DATASET EXTRACT:
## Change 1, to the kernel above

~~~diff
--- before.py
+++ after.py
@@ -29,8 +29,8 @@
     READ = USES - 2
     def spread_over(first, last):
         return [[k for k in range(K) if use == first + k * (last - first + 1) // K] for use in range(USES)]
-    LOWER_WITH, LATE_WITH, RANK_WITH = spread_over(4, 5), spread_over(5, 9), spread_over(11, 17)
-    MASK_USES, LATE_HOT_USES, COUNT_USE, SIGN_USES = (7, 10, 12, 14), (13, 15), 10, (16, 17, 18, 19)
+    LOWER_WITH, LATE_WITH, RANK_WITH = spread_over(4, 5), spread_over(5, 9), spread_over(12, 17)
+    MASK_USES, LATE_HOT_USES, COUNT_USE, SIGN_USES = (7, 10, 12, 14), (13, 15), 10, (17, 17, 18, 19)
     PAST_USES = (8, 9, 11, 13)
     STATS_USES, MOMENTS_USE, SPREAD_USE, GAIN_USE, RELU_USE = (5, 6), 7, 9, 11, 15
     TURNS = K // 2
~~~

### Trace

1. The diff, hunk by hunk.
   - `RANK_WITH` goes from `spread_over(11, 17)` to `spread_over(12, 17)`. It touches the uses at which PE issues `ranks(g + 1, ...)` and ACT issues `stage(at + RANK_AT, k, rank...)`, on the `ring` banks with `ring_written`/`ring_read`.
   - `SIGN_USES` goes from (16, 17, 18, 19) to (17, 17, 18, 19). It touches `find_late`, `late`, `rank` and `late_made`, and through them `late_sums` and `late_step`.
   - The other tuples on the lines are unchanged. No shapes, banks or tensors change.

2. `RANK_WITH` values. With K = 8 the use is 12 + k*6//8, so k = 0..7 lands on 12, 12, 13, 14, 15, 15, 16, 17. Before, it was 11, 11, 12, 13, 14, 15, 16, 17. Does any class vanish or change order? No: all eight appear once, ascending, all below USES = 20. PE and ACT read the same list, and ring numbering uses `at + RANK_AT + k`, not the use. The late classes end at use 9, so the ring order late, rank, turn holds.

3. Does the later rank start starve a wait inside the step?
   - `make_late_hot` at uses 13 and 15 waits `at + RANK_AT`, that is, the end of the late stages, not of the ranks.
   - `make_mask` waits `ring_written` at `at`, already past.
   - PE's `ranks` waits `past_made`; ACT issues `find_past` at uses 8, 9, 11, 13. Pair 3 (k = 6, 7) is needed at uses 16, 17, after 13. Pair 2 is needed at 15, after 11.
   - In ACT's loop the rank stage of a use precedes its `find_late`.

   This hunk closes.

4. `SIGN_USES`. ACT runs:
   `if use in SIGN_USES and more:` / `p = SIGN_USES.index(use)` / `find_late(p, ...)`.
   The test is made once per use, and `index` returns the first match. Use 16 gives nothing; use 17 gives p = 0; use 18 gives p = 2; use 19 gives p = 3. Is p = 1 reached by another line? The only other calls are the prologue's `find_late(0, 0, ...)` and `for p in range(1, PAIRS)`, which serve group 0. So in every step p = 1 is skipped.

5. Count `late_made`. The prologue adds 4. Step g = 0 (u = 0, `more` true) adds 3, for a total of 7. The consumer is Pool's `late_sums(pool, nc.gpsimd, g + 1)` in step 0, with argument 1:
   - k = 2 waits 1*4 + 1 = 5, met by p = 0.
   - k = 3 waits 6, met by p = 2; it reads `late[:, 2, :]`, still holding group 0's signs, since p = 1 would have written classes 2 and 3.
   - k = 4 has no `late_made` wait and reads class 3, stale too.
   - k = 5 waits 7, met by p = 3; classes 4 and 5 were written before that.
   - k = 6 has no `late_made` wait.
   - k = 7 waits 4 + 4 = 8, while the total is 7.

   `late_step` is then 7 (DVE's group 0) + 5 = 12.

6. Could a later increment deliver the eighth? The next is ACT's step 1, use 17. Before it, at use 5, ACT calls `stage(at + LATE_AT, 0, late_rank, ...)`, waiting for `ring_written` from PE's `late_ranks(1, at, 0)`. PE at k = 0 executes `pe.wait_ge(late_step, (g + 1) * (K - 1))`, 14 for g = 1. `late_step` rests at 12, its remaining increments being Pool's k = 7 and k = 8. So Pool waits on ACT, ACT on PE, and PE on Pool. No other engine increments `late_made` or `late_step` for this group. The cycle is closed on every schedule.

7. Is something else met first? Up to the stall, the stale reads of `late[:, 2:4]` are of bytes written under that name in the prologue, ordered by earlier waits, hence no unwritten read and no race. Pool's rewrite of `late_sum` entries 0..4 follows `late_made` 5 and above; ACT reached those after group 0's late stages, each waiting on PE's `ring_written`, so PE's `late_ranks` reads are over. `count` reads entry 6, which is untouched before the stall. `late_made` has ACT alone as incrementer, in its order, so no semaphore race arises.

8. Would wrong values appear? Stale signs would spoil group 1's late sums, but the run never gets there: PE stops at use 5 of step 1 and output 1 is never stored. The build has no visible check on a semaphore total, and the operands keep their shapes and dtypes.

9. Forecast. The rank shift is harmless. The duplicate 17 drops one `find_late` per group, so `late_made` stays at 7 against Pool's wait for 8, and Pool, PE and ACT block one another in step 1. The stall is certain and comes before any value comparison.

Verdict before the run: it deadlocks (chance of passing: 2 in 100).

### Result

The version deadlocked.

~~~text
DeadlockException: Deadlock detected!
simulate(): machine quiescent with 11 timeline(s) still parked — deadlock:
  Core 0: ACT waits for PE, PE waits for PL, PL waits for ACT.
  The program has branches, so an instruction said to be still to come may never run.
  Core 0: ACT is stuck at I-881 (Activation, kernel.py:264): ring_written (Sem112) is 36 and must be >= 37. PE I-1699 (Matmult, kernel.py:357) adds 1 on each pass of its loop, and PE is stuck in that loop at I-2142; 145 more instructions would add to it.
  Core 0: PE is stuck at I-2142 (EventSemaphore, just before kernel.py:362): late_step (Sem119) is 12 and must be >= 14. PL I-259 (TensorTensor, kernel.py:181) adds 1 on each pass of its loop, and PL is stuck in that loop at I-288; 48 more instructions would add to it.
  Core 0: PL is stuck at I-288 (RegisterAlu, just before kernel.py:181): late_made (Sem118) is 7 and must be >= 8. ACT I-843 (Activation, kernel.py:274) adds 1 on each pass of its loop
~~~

...

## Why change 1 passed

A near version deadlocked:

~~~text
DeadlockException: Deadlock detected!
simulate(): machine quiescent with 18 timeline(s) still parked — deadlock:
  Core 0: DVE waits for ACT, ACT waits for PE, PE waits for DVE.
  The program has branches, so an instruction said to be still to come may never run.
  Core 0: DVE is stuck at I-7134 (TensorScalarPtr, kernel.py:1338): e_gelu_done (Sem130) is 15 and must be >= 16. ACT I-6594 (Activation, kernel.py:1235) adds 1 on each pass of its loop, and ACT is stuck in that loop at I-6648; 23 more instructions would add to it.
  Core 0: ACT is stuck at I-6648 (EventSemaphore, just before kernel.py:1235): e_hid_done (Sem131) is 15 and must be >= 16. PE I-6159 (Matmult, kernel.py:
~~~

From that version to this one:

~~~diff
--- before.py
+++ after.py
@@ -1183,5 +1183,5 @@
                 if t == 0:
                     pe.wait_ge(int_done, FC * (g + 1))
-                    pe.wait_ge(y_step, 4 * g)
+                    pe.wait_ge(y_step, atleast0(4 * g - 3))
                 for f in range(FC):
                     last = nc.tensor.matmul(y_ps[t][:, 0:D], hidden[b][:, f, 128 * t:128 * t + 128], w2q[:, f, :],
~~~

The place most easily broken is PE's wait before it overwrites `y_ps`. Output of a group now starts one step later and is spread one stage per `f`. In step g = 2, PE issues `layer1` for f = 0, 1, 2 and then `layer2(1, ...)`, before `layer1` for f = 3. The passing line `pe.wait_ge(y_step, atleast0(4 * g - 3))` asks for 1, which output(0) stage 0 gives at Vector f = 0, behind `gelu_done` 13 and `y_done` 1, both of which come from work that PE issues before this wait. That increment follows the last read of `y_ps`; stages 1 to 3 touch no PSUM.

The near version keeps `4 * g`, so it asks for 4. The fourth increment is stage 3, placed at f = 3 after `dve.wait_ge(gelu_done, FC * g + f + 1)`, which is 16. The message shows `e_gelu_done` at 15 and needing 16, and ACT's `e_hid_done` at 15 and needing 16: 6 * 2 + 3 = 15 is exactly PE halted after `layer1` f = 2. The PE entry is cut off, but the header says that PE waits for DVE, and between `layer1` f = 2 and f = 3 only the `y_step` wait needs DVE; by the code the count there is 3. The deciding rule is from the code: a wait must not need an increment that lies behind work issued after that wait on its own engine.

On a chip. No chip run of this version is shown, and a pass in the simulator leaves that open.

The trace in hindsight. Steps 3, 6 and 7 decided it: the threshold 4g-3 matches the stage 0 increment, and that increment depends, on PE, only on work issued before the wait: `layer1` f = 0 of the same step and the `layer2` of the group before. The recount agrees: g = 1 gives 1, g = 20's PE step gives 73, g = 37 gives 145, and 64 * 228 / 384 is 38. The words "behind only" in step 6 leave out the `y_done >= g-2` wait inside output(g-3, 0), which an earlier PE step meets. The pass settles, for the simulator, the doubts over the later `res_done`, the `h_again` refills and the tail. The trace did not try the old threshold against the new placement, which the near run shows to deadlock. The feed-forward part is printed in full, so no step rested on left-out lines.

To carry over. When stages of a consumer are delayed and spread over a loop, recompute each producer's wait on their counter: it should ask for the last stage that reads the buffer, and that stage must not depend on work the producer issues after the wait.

TASK INSTRUCTIONS: Print exactly the lines above from the one with "-29,8 +29,8 @@" to the one with "9), spread_over(11, 17)", including both.

ANSWER AREA:
@@ -29,8 +29,8 @@
     READ = USES - 2
     def spread_over(first, last):
         return [[k for k in range(K) if use == first + k * (last - first + 1) // K] for use in range(USES)]
-    LOWER_WITH, LATE_WITH, RANK_WITH = spread_over(4, 5), spread_over(5, 9), spread_over(11, 17)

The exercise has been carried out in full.